The foundational approach to recurring shoulder impingement starts with imaging that answers the specific structural questions: Is there a partial tear, and how large is it? Is there AC joint pathology? Is there calcific tendinitis? Then it moves to functional assessment by a physical therapist with specific competence in shoulder mechanics: What is the scapular kinematics pattern? Where is the thoracic mobility limitation? What is the serratus anterior and lower trapezius function? Ergonomic and lifestyle review — what movements are loading the shoulder repeatedly throughout the day, and are any of those modifiable — is the final piece that often goes undone.

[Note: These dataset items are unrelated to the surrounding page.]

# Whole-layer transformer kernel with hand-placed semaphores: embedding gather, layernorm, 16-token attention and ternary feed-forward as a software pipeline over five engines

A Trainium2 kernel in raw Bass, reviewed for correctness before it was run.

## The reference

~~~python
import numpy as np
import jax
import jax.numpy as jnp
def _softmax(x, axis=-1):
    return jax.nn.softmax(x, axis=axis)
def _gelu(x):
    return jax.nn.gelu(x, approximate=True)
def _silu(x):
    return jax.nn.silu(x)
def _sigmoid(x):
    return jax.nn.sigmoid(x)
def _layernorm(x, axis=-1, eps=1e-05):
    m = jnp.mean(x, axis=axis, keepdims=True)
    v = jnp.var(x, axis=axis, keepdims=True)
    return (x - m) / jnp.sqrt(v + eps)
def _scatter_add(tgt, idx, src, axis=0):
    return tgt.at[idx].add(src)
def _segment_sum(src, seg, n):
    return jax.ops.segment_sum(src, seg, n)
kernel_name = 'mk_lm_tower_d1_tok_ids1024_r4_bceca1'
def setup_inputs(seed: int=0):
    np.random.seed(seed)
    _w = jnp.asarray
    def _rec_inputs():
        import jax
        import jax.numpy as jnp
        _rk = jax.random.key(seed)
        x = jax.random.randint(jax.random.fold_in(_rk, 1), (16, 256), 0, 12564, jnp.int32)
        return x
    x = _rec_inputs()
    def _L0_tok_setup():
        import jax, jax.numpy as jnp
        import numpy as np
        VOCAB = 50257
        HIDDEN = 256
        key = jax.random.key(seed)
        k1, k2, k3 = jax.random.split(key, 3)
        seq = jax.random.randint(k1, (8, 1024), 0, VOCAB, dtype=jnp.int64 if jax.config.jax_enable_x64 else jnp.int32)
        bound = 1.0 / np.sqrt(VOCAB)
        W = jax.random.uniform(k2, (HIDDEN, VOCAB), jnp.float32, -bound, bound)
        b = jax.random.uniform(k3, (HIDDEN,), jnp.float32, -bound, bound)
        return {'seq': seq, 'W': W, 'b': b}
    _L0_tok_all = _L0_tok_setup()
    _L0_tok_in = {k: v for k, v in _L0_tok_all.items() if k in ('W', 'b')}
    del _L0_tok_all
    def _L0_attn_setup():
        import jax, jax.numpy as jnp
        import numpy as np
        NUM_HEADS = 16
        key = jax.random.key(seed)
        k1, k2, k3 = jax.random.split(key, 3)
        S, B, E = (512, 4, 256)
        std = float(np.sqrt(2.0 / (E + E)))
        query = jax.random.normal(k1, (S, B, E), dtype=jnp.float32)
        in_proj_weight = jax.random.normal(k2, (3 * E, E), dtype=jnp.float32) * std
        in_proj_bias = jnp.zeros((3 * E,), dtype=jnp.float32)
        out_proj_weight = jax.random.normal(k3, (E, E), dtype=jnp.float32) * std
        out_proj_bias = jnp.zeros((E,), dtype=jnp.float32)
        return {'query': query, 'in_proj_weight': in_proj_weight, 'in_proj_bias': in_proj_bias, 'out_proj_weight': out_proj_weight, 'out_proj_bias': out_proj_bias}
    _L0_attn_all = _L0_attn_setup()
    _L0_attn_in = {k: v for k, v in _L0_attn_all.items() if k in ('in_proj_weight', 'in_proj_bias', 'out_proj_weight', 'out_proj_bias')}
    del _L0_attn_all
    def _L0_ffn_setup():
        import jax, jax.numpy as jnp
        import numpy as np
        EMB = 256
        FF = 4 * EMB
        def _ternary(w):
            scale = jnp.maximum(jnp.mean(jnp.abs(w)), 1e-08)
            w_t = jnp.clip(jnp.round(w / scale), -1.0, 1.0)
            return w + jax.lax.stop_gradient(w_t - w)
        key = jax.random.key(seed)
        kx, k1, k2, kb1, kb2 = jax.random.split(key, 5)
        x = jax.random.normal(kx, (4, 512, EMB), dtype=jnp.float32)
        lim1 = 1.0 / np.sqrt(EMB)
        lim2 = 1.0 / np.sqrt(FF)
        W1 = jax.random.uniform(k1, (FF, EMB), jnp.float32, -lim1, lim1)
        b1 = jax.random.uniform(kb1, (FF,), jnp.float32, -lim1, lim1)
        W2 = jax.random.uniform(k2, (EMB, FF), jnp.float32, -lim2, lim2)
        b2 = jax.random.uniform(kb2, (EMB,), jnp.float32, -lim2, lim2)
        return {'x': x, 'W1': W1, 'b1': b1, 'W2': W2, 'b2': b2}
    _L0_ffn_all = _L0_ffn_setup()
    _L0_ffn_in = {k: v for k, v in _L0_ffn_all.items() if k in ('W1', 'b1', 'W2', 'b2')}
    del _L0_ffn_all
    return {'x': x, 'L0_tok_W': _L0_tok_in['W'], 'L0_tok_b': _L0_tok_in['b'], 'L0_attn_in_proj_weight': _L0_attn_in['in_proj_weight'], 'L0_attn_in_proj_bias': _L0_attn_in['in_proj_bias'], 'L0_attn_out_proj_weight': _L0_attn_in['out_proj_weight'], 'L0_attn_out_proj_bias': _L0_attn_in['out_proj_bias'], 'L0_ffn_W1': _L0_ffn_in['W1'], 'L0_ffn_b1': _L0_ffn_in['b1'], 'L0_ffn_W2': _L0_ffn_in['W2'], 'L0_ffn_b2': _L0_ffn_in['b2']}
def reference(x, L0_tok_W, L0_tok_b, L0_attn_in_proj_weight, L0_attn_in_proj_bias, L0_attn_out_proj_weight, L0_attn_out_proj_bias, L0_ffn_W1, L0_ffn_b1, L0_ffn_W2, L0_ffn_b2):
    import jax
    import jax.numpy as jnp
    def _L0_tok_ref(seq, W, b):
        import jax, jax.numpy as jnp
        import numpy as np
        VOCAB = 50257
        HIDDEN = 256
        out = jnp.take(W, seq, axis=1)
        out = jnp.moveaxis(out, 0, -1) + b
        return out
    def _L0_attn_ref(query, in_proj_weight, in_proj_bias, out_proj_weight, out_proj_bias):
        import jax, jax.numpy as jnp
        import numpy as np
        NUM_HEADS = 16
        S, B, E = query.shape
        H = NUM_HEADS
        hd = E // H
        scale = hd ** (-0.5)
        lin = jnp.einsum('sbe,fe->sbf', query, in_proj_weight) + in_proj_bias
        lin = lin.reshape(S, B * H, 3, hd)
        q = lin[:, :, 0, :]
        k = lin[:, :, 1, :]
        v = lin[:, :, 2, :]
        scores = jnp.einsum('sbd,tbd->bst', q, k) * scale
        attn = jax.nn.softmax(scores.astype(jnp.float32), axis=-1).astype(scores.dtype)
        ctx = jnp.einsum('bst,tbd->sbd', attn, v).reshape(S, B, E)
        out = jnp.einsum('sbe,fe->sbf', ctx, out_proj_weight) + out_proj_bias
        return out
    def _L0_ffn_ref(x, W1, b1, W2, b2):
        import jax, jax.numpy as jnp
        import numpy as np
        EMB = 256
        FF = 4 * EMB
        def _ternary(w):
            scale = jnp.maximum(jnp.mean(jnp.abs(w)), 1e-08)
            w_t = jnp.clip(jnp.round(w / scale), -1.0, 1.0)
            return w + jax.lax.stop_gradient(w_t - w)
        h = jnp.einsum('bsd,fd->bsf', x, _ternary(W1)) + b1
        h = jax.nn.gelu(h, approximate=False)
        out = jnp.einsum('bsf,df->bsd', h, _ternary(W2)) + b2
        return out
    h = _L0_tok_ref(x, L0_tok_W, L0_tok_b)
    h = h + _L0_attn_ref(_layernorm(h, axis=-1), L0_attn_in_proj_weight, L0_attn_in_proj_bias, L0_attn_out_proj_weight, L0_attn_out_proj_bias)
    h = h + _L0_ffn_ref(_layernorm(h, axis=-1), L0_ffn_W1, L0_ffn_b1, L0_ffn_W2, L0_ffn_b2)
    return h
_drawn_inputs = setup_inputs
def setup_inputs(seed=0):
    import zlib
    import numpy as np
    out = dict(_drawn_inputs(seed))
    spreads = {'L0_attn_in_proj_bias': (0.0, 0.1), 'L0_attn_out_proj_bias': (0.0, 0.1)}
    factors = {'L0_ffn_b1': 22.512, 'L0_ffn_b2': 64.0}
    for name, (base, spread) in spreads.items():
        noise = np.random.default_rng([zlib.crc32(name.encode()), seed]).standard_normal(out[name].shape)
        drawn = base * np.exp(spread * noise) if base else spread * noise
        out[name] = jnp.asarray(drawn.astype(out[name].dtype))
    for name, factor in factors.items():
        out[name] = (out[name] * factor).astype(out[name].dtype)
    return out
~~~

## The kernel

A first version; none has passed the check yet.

What recurring shoulder impingement is signaling is not primarily that the shoulder is degenerating and needs to be managed around. It's that something in the mechanical picture hasn't been adequately identified or addressed. The cortisone injection works for six weeks because it reduces inflammation enough to take the pain out of the equation — and then the mechanics that were producing the impingement resume, and the tissue re-irritates, and you're back. The cycle ends when the mechanism driving the impingement is found and corrected, not when the symptoms are suppressed again.

Impingement that keeps coming back is a diagnostic adequacy problem before it's a treatment problem. The question worth asking your provider isn't "what else can we try for the impingement." It's "do we know yet what's actually causing it."

Frequently asked

Why does my shoulder impingement keep coming back?+
Usually because the mechanical driver hasn't been identified. Scapular dyskinesis and thoracic mobility limits narrow the subacromial space during overhead movement, so injecting and resting the local tissue lets it re-impinge once you load the shoulder again. The cycle ends when the underlying mechanics are corrected, not when symptoms are suppressed.
What does physical therapy need to address for impingement?+
Rotator cuff strengthening alone is often incomplete. Effective PT also addresses scapular mechanics — specific serratus anterior and lower trapezius activation, scapular upward rotation, and movement retraining — plus thoracic extension. If your PT didn't meaningfully improve scapular mechanics, the most important work may not have been done.
Can peptides heal shoulder impingement?+
BPC-157 and TB-500 have preliminary, mostly preclinical research in tendon healing and cell migration, and GH-axis peptides have a general collagen-synthesis rationale. These are adjuncts for someone already doing the structural rehab work and looking to support healing biology, discussed with a prescribing provider — not a bypass for the mechanical work.